Which tags do my files have?

“Too late! My core already finished the run and sent me the files.” If you’re wondering which tags are in your HiFi BAM file(s), you can check with samtools. You can usually see which commands were run in the BAM header via @PG tags. The most definitive way to identify which tags your file has is by looking at the individual reads. If you find you are missing desired information that you cannot generate yourself from the existing data, you can always ask your core if they still have the needed prerequisites from your sequencing run. You might get lucky!

Checking the BAM Header

You can check the BAM header via the following command:

samtools head some_file.bam

Search for the @PG header(s), usually found near the end. Look for the ccs command and check whether the --hifi-kinetics or --all-kinetics flags were supplied; if so, your file probably has kinetics tags (unless methylation was also called and the kinetics tags were not retained in that step). To determine if methylation was called, look for the primrose command. The --keep-kinetics flag will tell you that the kinetics tags were retained alonside the methylation tags.

Checking the Reads

The most definitive way to determine which tags your file has is by checking the actual reads. We recommend looking at a subset of this output to avoid getting many gigabytes worth of data sent to your output file or the screen. It can also be helpful to replace tabs with newlines to avoid side-scrolling through long columns.

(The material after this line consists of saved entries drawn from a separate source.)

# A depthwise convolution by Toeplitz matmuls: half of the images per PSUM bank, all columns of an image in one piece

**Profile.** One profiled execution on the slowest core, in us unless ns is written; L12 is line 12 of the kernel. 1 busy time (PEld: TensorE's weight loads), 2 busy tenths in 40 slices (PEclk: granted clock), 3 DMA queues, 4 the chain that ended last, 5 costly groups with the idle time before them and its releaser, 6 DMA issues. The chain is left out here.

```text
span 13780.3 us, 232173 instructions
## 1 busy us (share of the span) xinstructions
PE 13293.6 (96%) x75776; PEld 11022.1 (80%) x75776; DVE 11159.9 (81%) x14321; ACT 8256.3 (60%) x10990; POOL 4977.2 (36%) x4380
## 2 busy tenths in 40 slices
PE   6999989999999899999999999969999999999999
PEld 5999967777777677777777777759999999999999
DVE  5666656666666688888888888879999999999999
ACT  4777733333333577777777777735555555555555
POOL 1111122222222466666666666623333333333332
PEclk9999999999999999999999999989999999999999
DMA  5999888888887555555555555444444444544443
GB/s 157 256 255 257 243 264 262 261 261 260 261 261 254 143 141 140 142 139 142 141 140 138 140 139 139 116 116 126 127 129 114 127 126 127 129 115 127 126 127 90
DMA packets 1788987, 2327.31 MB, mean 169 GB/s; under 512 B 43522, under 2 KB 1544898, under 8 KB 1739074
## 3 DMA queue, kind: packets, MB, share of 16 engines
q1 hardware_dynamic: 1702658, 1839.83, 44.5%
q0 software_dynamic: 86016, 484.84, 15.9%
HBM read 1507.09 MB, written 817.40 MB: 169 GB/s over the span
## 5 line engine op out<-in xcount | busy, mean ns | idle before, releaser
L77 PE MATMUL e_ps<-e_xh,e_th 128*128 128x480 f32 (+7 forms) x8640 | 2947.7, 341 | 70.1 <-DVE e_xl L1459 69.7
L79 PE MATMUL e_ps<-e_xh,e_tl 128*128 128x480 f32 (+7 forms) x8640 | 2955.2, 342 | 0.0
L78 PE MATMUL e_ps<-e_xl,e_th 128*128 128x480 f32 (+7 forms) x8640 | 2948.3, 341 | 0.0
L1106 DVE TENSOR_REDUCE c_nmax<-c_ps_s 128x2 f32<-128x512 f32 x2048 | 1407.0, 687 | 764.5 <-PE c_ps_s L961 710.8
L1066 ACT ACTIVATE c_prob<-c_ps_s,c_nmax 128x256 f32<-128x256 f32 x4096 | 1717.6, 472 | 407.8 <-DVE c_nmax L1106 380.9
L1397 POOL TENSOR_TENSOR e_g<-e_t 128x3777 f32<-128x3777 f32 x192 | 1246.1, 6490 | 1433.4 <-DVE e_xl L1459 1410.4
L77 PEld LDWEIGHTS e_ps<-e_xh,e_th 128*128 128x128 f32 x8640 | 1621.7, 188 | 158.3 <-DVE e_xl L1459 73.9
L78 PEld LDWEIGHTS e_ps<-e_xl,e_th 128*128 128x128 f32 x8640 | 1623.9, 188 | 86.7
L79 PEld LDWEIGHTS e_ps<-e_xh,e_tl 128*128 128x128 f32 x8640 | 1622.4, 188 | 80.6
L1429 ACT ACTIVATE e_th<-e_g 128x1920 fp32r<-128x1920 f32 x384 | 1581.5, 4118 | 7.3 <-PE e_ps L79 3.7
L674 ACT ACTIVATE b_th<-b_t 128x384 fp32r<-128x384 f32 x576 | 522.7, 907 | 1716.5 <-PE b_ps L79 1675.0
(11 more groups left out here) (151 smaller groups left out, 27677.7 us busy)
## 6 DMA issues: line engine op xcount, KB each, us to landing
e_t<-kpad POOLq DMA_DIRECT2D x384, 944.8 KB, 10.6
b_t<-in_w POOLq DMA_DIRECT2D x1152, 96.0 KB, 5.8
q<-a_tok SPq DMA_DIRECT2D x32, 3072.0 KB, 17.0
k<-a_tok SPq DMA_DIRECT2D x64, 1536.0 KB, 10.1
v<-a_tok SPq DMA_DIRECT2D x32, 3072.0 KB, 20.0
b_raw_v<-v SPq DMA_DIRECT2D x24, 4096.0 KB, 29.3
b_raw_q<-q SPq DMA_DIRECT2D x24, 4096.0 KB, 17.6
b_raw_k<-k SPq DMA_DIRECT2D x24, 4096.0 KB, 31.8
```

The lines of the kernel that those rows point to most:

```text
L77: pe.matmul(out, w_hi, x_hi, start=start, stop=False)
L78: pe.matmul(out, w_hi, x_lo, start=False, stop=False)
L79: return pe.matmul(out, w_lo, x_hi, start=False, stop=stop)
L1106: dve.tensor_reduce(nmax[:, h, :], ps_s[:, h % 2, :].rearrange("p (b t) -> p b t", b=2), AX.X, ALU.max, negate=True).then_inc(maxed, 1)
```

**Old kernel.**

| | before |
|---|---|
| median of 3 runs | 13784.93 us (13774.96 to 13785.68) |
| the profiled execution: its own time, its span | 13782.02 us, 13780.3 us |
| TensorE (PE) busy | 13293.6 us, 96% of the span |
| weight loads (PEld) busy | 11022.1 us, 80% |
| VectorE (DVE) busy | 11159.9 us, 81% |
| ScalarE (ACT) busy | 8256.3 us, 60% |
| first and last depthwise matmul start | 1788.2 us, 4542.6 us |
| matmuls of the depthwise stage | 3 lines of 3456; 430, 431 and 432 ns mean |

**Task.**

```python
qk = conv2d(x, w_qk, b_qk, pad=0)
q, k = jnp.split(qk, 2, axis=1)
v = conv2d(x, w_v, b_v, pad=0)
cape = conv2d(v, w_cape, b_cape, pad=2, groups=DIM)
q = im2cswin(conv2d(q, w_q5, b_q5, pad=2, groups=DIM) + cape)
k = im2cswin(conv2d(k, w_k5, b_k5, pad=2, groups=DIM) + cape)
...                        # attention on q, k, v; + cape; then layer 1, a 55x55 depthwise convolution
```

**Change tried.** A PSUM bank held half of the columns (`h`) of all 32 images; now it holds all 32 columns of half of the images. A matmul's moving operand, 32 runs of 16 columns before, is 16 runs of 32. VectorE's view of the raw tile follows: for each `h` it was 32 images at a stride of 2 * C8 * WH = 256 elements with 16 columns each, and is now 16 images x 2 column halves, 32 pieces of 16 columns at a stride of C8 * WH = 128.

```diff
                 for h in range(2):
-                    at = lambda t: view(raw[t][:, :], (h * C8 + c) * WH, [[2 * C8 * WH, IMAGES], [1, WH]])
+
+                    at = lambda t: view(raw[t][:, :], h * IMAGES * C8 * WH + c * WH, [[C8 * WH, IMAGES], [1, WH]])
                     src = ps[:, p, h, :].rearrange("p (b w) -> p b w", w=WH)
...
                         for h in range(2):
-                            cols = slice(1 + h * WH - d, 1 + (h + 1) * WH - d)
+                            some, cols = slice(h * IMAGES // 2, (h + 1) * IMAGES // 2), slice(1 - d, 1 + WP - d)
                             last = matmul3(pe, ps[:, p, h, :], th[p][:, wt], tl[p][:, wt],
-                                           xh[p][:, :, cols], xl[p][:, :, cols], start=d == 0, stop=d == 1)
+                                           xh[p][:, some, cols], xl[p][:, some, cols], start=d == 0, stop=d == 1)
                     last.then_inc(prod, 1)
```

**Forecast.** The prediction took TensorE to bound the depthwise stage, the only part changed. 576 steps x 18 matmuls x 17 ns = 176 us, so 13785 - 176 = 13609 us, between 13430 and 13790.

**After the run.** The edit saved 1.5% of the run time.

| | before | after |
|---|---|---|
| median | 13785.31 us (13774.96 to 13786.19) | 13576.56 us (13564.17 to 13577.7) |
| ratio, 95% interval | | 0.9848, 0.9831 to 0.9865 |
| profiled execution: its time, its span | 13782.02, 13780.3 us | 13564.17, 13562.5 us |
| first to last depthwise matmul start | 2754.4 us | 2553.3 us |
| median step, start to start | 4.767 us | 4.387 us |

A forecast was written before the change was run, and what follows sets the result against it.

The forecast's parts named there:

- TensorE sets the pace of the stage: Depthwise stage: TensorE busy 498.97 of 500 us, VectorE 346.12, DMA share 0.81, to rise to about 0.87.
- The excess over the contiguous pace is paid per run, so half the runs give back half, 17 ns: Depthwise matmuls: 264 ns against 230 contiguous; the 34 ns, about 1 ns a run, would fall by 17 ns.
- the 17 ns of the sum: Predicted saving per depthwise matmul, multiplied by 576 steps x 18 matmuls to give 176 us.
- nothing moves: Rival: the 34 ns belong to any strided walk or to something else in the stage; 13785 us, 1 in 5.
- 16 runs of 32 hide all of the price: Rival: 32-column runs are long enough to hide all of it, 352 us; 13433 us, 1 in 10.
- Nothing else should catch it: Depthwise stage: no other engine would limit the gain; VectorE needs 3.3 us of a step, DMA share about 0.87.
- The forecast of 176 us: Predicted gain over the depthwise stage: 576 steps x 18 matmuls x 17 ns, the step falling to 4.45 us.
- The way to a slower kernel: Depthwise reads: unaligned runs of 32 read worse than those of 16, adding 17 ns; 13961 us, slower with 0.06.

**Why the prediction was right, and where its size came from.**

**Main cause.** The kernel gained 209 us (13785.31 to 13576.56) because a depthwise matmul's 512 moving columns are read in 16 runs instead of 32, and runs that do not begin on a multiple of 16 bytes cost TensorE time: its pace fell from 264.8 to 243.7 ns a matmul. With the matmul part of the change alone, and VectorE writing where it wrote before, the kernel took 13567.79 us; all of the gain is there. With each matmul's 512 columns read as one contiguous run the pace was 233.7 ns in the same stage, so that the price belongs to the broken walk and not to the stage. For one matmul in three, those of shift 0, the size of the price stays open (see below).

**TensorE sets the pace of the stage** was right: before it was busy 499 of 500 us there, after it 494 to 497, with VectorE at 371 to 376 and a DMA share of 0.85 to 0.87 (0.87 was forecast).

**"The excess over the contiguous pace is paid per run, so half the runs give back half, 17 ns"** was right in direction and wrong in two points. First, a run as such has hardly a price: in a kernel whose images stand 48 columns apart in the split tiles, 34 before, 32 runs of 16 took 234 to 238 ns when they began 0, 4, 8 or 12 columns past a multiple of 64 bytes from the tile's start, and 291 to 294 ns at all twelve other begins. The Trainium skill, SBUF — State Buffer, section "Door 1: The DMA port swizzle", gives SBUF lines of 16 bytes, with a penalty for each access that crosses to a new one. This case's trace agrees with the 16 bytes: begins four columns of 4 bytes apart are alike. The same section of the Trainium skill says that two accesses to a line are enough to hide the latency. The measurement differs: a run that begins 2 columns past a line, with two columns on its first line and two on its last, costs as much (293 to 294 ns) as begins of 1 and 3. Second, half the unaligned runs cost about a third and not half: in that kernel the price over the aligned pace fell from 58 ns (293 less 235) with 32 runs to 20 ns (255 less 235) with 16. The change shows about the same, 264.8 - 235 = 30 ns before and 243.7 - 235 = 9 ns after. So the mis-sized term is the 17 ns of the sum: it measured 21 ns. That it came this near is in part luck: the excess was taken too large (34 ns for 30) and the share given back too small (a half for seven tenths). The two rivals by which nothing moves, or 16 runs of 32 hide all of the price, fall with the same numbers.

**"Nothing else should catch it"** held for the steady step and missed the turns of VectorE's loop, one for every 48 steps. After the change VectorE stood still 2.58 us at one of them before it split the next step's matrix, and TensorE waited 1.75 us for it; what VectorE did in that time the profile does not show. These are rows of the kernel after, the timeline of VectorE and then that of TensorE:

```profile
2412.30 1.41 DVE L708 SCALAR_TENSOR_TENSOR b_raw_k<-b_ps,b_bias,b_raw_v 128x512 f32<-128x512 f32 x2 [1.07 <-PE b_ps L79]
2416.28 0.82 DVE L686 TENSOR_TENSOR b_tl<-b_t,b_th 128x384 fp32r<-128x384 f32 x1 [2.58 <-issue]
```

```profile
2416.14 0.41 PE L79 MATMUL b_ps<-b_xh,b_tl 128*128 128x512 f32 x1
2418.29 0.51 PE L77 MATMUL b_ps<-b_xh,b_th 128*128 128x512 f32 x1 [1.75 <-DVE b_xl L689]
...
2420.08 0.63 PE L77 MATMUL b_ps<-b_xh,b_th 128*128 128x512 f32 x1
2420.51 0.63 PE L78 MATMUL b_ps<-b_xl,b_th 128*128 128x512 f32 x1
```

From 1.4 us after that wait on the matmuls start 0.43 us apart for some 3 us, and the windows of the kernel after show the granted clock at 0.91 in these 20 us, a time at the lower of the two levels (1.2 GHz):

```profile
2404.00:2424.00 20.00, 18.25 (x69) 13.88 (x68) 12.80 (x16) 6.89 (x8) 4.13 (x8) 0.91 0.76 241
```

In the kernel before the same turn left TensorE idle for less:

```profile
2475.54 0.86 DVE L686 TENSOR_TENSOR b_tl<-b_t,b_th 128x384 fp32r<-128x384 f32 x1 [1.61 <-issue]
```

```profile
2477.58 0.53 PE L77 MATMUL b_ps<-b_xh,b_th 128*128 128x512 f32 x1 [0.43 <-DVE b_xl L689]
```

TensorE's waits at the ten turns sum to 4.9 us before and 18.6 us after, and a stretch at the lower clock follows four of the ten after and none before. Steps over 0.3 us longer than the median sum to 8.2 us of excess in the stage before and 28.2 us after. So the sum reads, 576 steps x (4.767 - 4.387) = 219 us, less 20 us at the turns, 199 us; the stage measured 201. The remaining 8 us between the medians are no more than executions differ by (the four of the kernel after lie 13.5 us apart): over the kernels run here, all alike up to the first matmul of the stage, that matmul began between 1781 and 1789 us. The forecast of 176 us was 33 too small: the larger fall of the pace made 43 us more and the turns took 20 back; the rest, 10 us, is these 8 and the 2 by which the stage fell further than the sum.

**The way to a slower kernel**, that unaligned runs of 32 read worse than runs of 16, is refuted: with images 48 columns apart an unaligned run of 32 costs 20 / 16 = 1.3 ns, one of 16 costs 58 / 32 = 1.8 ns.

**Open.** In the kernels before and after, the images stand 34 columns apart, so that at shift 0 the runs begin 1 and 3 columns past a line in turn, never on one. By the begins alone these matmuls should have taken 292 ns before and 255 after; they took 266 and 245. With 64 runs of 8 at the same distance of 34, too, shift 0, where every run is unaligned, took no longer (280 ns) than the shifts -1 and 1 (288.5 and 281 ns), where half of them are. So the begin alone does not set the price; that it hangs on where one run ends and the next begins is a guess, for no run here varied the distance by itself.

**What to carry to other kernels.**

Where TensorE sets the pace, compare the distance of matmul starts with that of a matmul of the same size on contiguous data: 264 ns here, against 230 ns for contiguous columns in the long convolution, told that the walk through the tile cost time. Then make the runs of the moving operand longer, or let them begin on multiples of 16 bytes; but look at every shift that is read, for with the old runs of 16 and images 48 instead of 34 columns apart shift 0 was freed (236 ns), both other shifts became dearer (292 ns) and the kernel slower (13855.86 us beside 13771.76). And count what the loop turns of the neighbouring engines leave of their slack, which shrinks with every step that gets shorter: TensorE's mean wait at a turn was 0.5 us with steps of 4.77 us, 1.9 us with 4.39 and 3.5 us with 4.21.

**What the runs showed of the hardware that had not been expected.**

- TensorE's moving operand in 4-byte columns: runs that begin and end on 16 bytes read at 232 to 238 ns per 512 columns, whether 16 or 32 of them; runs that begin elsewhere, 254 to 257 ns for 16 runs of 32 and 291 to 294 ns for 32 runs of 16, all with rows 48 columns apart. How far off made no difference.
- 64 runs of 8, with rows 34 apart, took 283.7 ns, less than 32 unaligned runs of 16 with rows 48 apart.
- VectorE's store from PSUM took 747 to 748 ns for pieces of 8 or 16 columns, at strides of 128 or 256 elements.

samtools view some_file.bam | head -n 1 | tr '\t' '\n' | less -S

Search for the MM and ML tags to determine if you have methylation information. To determine whether you have kinetics information, search for either of the following tag sets: (a) pw and ip for single-stranded reads or (b) fi, ri, fp, and rp otherwise.

Misc. Notes

All this information applies to HiFi sequencing in the Sequel II era. Things may be different for HiFi reads generated from a Revio instrument. Consider the principles underlying the discussion on this page and consult with your sequencing provider during the planning stage of your project.